The Cabinet and the Prime Minister

The sources of a Prime Minister's Power

The prime minister's powers derive from the following sources:

The prime minister is able to create the  narrative of their government. The narrative is what the government is for. Margaret Thatcher, for example, defined the free-market principles and reform as the the key feature of Thatherism. In December 2019 after the general election with an 80-seat majority, Boris Johnson used his  mandate to personally associate his government with a commitment to ‘levelling up’ and 'getting Brexit done'. On the other hand, during her brief premiership Liz Truss unsuccessfully tried to redefine the Conservatives as the party of growth and low taxation. Rishi Sunak has a narrative of 'sensible, difficult' choices' or 'not being Boris and Liz'.

The relationship between PMs and the Cabinet.

The factors governing the prime minister's selection of ministers- The greasy pole

The power to appoint, reshuffle and dismiss ministers (hire and fire)  belongs exclusively to the prime minister. There has only been one exception to this in recent times. As part of the negotiations to form the coalition in May 2010, David Cameron had to allow the Liberal Democrats five of the 22 Cabinet posts. Nominations to these (and to an agreed number of junior posts) were the preserve of the Liberal Democrat leader and Deputy Prime Minister, Nick Clegg. When a Liberal Democrat minister resigned, Clegg found a replacement from his own party. This meant that there was a formal constraint on the prime minister's power of appointment. However, even in a single-party government a prime minister does not in practice have total freedom to appoint whom he or she wants. In practice the composition of a Cabinet will depend on a range of considerations.

· Selecting the members of a cabinet is one of the key roles played by a prime minister. If they get this wrong, they will suffer difficulties ranging from poor policy making to constant threats to their own position. It may seem simple — to choose the best men and women for the job; but there is more to it than that. 

 To pack the cabinet with the prime minister’s own allies. This ensures unity and bolsters the prime minister’s power, but it may lack critical voices who can improve decision making. After 1982 this was the tactic adopted by Margaret Thatcher (1979–90), an especially dominant prime minister with a great singularity of purpose. Tony Blair (1997–2007) adopted a similar approach.

To pick a balanced cabinet that reflects the different policy tendencies in the ruling party. When Theresa May became prime minister in 2016 she chose such a cabinet, which included some of her former adversaries such as Boris Johnson, David Davis, Andrea Leadsom and Liam Fox. It was especially important for her to include members who were both in favour of and against leaving the EU. She did, though, keep some key allies close to her, including Chancellor Philip Hammond and Home Secretary Amber Rudd. John Major (1990–97) was forced into choosing a similarly varied cabinet.

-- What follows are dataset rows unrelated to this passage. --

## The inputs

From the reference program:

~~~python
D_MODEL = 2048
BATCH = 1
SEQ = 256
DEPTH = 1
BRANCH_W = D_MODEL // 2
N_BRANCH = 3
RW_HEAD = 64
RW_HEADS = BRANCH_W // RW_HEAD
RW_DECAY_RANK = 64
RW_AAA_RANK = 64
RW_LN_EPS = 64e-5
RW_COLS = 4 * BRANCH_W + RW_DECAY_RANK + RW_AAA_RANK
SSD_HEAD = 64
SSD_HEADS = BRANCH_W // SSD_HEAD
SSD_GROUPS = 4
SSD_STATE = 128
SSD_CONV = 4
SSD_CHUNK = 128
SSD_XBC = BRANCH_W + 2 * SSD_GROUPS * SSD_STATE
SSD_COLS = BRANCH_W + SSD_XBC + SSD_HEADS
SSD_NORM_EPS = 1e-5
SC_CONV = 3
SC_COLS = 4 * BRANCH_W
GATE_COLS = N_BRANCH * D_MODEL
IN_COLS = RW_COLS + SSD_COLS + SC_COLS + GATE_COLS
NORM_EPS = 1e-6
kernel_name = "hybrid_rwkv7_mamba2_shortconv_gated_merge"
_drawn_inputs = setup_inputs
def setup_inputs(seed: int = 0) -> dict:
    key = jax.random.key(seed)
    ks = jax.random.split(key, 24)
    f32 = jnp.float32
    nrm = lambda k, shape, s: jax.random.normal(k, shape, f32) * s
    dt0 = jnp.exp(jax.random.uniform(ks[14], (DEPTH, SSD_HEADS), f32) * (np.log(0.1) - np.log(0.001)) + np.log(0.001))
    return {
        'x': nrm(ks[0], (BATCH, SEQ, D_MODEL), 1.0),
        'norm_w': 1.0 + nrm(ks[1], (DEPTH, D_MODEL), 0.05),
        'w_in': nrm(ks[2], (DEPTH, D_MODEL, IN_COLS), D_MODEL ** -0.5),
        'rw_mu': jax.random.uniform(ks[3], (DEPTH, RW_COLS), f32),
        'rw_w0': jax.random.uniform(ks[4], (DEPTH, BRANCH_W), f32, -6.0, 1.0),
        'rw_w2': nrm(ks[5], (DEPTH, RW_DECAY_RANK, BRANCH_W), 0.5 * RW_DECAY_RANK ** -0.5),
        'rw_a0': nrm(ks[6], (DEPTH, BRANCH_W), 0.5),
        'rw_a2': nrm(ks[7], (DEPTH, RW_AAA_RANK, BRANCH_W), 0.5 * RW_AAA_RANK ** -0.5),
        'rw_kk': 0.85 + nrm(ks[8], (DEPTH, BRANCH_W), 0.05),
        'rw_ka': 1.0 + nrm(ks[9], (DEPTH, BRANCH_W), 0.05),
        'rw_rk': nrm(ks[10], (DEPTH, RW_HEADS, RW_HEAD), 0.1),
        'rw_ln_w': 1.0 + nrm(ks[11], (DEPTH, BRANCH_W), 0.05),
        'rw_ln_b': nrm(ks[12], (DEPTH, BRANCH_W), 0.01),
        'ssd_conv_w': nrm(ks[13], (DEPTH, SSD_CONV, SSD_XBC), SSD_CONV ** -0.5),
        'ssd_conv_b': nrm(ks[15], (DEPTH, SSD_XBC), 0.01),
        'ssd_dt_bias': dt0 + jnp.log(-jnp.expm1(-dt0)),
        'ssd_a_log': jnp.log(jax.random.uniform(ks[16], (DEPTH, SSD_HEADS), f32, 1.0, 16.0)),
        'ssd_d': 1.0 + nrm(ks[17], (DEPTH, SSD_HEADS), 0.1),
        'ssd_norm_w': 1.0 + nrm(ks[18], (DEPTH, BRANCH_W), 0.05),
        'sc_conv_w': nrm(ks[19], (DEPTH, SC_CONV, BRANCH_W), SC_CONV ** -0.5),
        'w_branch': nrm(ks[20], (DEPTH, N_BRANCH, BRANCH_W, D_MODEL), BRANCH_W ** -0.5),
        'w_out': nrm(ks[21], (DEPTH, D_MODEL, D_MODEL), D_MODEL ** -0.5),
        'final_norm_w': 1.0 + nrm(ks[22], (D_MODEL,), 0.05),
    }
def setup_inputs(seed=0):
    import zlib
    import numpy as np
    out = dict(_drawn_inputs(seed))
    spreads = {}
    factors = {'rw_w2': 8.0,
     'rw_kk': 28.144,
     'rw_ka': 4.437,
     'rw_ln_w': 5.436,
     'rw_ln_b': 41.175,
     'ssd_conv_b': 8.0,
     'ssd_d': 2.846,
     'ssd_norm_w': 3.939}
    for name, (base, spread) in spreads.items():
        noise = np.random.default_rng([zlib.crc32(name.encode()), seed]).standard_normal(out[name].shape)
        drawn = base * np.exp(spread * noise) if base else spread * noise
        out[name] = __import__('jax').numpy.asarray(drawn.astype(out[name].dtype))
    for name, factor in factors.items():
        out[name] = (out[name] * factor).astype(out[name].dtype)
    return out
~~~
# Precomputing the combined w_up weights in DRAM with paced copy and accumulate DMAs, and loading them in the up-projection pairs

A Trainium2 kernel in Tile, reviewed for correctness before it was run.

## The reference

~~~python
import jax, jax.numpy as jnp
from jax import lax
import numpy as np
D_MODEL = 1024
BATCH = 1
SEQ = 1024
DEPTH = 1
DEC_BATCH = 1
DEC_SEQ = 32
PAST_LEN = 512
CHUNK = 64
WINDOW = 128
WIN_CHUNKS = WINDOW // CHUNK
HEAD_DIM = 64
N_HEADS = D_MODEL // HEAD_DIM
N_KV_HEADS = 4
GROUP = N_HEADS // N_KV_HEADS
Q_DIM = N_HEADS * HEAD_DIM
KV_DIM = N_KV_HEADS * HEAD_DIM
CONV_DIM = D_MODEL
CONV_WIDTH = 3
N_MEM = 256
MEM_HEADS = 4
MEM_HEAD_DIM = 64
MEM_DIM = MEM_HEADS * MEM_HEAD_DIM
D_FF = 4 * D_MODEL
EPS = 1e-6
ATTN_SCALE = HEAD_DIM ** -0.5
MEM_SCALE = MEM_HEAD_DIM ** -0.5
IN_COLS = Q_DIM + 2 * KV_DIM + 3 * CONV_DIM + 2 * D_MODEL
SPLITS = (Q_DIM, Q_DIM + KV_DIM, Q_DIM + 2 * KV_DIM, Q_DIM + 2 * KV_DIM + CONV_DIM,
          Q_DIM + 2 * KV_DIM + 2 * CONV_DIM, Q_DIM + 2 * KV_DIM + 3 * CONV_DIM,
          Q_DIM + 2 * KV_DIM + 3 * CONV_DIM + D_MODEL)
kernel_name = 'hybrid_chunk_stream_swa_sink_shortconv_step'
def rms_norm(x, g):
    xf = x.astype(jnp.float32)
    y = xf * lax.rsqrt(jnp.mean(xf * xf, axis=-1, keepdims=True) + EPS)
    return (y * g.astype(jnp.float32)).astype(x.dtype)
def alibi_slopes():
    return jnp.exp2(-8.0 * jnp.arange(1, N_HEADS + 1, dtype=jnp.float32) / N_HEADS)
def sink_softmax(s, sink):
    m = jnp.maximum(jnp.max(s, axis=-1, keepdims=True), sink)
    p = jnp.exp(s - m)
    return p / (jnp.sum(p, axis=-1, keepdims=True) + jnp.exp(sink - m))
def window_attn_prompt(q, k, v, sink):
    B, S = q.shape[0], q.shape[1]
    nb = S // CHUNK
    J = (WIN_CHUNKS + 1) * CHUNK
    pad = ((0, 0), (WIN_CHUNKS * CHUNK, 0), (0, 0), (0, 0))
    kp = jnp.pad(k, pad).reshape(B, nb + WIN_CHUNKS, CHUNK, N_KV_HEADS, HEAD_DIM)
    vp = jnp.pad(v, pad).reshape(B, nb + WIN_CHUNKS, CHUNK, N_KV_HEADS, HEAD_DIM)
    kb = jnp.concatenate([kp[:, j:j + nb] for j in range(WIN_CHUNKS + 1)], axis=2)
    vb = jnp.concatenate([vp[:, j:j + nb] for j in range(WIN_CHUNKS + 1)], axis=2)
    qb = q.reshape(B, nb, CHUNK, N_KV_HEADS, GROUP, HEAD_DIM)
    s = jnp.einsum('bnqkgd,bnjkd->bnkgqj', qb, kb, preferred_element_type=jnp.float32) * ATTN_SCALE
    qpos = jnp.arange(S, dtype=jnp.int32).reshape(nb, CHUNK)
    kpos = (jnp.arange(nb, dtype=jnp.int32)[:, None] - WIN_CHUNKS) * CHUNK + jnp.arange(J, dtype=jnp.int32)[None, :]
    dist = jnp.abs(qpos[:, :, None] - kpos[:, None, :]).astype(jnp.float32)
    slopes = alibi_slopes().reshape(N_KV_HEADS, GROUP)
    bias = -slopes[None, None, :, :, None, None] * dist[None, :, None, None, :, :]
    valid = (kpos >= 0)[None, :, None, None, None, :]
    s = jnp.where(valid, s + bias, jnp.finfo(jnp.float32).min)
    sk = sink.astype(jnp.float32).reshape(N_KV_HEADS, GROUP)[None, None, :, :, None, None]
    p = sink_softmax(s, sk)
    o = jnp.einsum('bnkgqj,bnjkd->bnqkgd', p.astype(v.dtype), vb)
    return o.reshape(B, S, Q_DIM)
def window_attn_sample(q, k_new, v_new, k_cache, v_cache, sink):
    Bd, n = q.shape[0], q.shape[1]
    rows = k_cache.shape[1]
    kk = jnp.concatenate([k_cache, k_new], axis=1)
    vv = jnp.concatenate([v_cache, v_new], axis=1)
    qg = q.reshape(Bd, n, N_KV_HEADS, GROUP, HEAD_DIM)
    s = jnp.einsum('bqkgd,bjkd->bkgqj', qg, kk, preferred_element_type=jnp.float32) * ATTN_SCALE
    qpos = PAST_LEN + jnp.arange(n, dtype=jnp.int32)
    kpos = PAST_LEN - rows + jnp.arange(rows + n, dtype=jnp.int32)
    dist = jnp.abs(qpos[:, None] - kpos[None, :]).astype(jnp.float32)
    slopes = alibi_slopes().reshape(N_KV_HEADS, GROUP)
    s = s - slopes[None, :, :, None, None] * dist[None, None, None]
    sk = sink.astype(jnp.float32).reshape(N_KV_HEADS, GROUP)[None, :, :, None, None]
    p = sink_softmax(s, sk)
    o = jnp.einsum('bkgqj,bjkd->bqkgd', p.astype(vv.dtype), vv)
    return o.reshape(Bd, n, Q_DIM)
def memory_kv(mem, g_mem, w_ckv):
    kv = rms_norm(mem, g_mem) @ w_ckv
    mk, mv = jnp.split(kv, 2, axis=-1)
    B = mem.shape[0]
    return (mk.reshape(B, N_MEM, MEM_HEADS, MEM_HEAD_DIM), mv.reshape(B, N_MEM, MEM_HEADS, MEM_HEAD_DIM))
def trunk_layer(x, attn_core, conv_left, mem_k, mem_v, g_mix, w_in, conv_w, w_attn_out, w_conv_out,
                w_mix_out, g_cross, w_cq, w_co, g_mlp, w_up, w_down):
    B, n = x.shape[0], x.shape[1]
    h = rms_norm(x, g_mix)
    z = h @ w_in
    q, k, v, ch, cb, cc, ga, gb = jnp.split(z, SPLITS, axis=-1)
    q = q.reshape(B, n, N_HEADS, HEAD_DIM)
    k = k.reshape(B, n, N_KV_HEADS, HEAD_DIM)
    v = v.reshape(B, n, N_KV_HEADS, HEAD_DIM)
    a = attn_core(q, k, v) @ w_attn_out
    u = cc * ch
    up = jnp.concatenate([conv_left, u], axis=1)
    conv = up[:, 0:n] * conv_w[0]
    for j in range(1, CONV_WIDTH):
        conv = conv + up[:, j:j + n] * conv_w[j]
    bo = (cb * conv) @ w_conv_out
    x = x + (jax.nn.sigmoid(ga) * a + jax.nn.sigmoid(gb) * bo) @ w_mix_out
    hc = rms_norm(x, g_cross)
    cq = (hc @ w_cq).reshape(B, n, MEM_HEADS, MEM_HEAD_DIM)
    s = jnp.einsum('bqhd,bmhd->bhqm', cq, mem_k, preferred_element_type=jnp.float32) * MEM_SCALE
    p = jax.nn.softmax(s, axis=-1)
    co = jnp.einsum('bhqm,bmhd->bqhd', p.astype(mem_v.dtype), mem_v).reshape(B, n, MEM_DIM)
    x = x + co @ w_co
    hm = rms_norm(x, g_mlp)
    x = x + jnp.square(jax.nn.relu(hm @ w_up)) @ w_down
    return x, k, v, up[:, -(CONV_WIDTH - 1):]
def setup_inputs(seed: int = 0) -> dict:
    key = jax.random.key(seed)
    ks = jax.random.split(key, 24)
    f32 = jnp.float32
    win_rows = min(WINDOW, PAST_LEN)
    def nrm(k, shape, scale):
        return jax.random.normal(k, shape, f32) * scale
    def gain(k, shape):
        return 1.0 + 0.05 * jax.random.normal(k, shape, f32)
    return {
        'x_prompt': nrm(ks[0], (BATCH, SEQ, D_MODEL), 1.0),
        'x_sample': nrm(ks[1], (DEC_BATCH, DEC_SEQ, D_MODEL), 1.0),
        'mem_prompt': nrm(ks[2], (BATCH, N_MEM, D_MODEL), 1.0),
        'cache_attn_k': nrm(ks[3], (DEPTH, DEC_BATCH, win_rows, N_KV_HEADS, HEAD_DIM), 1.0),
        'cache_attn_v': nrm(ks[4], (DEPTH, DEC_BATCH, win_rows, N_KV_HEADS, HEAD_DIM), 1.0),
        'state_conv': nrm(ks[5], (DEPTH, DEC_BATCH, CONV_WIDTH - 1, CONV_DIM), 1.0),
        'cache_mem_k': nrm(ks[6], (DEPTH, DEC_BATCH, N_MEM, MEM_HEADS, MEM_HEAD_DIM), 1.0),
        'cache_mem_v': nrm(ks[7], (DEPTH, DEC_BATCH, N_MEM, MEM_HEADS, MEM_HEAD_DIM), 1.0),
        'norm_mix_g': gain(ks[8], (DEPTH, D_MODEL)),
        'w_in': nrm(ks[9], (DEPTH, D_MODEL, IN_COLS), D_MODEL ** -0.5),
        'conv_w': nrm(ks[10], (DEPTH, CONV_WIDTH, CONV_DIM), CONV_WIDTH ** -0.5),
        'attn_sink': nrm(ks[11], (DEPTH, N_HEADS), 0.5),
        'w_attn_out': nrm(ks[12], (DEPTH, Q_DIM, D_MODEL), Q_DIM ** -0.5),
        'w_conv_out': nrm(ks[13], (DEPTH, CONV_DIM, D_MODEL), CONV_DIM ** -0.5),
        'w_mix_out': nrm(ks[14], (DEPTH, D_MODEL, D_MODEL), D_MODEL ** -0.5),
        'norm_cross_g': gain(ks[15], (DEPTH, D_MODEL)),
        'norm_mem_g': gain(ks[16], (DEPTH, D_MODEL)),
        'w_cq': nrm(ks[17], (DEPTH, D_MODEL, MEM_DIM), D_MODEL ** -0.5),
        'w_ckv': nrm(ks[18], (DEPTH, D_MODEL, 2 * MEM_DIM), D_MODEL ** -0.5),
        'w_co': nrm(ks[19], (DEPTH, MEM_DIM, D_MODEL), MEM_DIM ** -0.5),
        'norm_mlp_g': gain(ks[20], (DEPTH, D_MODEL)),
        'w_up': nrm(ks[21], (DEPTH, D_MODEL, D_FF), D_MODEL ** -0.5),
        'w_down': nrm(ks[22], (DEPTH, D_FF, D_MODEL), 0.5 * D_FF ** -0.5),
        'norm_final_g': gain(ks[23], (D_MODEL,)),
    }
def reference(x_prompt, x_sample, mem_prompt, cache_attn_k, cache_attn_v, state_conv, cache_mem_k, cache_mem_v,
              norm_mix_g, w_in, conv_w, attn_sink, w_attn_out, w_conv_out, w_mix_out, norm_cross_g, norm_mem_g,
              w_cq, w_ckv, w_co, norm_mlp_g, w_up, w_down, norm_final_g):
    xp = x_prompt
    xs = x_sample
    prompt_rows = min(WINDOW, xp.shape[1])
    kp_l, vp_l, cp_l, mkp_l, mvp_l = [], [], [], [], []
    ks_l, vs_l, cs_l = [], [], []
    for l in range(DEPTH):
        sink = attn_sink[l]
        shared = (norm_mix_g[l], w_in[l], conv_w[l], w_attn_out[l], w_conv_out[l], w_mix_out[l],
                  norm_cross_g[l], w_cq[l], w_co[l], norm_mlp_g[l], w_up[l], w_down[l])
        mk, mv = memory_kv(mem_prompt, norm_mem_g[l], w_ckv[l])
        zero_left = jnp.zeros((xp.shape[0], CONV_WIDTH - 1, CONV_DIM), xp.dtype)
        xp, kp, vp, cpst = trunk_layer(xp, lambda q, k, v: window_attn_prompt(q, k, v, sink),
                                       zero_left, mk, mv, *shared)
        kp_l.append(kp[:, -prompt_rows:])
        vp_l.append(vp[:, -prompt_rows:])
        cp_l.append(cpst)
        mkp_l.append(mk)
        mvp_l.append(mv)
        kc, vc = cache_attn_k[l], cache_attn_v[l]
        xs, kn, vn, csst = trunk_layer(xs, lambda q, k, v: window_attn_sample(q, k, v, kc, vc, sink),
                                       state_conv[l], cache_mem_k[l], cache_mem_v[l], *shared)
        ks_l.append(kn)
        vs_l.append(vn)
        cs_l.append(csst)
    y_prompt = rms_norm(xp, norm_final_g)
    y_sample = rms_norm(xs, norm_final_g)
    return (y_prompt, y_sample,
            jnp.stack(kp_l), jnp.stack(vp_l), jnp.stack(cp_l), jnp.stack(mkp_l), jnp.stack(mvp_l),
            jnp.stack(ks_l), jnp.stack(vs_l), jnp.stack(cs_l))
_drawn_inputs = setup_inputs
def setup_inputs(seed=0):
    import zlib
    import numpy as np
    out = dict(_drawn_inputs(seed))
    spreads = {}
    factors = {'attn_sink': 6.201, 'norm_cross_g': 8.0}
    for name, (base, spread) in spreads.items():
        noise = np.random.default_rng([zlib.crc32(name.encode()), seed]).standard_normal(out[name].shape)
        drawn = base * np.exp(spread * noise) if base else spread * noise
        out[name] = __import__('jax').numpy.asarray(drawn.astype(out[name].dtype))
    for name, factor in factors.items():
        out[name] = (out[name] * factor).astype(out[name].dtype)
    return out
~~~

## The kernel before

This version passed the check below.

To pick a cabinet of the best possible people. Such a cabinet has not been seen since the 1960s and 1970s when Harold Wilson (1964–70, 1974–76) and James Callaghan (1976–79) assembled a group ‘of all the talents’. Prime ministers have complete patronage powers so they can reshuffle their cabinets at will. Some prime ministers have changed the personnel in this way annually. Dismissing and appointing new ministers is a device prime ministers can use for asserting and re-asserting their authority, as well as ensuring the quality of government.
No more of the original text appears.